We have already discussed the operation of DWDM in class, so I will focus on its application to the public network. First, it presents an increase in performance with a lower associated cost. The existing fiber used in SONET or ATM can be used with greater capacity in a DWDM system. In addition, DWDM equipment is less complex and less expensive that either SONET or ATM. One of the great benefits of DWDM is that it is an all optical process and can avoid conversion from light to electro-magnetic signals. The multiplexed signals can easily reach into the terabit per second range on a DWDM system. Since every carrier is independent and on a different wavelength, the processes of cleaning, boosting, and repeating a signal at an intermediary node becomes very complex. Another issues is that the data within any given DWDM carrier must be homogenous and destined for the same end point. This may often lead to underutilization.
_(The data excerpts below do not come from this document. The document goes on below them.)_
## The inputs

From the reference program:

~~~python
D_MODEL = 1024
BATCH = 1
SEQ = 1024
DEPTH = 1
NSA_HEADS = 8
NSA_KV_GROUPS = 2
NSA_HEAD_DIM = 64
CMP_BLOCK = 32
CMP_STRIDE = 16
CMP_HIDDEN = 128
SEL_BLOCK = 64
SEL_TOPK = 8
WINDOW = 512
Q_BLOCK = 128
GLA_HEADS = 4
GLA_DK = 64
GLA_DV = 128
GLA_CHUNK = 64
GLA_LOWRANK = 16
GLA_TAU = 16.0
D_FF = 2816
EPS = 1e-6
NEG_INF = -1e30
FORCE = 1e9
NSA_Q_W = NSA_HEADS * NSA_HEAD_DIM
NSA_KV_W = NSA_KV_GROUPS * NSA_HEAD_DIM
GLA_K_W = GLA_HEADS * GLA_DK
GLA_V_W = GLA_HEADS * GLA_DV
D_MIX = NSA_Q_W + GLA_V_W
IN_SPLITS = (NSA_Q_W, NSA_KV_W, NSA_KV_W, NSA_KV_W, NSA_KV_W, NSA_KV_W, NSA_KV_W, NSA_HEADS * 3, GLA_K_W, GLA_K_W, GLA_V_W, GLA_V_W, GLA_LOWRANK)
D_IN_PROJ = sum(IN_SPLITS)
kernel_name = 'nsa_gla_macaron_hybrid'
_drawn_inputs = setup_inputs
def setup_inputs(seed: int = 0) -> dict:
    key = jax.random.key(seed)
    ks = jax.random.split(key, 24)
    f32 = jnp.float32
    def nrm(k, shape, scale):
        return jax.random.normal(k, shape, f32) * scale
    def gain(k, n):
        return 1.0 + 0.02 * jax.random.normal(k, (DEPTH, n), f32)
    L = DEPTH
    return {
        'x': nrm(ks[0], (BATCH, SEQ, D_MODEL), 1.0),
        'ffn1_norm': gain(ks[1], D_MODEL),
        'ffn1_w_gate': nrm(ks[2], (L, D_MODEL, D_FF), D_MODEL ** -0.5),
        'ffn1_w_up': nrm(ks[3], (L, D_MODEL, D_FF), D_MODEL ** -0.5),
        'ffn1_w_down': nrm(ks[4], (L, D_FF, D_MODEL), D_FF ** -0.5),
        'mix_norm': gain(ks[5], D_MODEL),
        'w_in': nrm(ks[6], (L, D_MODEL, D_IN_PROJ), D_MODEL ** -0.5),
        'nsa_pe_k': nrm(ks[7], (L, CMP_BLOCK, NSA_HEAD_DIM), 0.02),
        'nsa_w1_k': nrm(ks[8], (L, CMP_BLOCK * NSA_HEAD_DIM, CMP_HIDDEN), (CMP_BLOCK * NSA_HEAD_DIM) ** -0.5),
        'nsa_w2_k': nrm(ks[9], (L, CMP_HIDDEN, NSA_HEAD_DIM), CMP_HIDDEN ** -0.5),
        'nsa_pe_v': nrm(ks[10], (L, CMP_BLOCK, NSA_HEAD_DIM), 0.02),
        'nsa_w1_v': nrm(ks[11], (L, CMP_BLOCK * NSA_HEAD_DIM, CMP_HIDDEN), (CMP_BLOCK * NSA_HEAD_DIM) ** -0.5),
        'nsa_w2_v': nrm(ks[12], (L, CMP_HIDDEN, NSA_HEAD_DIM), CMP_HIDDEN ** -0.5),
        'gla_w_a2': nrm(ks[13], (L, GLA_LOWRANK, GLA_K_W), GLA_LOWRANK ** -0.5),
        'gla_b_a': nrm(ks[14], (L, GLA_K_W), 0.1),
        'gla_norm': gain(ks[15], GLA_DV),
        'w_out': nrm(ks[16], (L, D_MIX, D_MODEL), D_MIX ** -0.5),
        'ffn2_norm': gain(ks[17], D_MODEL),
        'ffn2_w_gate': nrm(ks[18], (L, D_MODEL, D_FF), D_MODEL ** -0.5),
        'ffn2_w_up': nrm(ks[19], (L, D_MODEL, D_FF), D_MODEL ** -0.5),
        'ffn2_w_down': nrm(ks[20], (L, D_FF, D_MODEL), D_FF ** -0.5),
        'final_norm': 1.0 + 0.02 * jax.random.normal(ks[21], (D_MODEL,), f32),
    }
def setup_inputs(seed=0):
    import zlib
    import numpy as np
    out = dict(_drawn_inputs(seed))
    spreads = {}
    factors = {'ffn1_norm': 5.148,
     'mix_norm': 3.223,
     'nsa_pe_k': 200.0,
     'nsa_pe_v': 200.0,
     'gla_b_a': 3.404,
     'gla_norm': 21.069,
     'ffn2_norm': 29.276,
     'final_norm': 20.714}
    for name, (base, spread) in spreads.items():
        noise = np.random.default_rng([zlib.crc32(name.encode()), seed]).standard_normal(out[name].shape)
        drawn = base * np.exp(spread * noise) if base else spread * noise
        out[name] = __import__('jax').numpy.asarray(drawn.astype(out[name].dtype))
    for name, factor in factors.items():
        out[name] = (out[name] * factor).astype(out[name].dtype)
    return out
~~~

RPR is one of the more intelligent technologies currently being considered for the public network. Its uses the current infrastructure of SONET which results in high resiliency, but is packet based in order to increase the performance of Ethernet and IP based transmissions. On top of this basic structure, all traffic is assigned to one of three traffic classes, which includes synchronous for real time transmission, guaranteed, and best effort. Traffic in an RRP networks travels on one of two active rings, whichever will have the lowest end-to-end cost for the transmission based on whether the ring is clockwise or counter clockwise. Compared with Ethernet, there is less processing of the traffic required as it travels through the network. One of the biggest strengths of RPR is spatial reuse. Unlike in a SONET system, when traffic reaches its egress from the RPR network that bandwidth can be reclaimed by another transmission increasing useful utilization. One of RPRs greatest strengths is its ease of integration with Ethernet networks, of which most subscriber networks are based.
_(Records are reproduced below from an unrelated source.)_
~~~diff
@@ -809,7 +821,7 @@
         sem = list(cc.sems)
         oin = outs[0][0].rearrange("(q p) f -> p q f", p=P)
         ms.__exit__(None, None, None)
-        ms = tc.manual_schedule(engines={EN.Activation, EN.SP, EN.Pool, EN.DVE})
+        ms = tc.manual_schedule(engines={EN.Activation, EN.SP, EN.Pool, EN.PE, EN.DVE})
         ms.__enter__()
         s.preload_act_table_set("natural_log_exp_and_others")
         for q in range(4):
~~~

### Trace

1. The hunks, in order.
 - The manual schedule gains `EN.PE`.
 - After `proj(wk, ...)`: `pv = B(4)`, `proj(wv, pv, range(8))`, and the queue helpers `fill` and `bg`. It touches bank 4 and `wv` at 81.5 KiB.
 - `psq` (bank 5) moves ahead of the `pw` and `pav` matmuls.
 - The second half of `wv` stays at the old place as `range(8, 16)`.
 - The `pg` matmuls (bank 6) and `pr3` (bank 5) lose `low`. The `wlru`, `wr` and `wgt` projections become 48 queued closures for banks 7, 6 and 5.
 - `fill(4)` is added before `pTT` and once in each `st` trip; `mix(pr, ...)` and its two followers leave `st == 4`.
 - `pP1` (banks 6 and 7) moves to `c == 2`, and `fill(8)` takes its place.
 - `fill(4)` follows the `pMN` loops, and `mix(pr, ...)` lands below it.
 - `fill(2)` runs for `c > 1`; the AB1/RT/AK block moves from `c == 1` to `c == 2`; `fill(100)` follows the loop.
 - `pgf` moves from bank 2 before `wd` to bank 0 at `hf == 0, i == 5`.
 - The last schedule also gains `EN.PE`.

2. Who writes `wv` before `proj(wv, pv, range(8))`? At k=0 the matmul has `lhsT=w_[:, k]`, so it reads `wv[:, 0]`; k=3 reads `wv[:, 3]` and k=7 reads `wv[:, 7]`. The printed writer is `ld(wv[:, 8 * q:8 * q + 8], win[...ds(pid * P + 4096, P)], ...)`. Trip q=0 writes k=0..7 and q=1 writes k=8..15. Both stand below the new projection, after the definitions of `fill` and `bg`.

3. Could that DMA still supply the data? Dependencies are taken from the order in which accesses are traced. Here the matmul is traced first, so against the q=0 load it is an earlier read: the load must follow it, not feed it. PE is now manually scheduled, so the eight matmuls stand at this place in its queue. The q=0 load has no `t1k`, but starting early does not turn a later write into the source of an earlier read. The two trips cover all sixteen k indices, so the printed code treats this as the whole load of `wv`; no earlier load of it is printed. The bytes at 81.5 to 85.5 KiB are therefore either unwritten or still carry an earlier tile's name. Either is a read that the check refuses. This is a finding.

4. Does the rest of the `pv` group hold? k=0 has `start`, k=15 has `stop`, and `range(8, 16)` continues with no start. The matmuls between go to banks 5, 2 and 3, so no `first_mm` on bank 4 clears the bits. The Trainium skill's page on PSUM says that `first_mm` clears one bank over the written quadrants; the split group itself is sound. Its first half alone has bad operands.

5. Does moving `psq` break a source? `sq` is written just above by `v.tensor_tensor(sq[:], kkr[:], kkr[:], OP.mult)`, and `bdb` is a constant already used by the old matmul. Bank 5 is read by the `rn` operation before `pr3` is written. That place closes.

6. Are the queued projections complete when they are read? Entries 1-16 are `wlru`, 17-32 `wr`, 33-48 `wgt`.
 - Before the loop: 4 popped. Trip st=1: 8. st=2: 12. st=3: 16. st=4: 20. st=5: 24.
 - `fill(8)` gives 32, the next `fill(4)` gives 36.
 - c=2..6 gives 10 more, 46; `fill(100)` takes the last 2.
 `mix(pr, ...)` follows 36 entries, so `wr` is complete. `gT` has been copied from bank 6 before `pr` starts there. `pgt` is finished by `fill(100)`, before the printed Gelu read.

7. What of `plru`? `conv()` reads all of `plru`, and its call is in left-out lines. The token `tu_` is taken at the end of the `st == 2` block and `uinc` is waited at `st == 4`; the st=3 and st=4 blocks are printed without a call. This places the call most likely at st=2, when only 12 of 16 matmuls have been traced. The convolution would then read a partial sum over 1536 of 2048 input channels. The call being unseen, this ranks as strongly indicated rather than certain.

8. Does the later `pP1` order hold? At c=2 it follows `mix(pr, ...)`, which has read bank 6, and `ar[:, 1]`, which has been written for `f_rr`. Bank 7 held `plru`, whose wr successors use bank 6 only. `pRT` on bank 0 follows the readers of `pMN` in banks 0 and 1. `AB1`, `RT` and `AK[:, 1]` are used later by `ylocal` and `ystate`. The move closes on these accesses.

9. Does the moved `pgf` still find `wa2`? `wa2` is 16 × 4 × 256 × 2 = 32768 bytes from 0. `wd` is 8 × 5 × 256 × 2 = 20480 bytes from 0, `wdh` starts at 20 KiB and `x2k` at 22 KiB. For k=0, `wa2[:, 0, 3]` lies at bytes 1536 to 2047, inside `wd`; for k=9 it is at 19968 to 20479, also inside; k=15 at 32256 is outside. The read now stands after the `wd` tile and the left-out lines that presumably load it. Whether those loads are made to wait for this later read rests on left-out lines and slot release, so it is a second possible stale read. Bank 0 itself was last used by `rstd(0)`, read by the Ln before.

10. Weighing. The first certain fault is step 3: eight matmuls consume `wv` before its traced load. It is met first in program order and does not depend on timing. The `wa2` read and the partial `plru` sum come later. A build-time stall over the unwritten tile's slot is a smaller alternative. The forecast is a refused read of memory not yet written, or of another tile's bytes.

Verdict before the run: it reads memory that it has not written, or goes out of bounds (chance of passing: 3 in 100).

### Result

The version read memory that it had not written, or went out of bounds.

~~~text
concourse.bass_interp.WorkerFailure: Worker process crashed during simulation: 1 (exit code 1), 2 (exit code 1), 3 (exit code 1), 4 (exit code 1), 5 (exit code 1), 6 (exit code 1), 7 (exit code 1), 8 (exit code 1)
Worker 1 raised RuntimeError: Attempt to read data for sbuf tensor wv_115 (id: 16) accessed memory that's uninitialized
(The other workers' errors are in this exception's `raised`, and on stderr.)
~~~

We hear all the time that it would be great to have complete end-to-end Ethernet solutions. It would be much simpler to connect networks and there would be no conversion overheard for our data communications. However, Ethernet is just lacking in many areas. The connectionless orientation and lack of built in QoS make in inefficient for the public network, where standard voice is still the big money maker. In addition, Ethernet is most effective in a meshed architecture. The public network is comprised of rings and point-to-point links for which Ethernet would be inefficient. While Ethernet can now provide high speeds over fiber and there are mechanisms to implement QoS, these measures are not standardized or designed primarily for usage on the public network. There is no guarantee that these modifications exist end to end or are supported by all providers.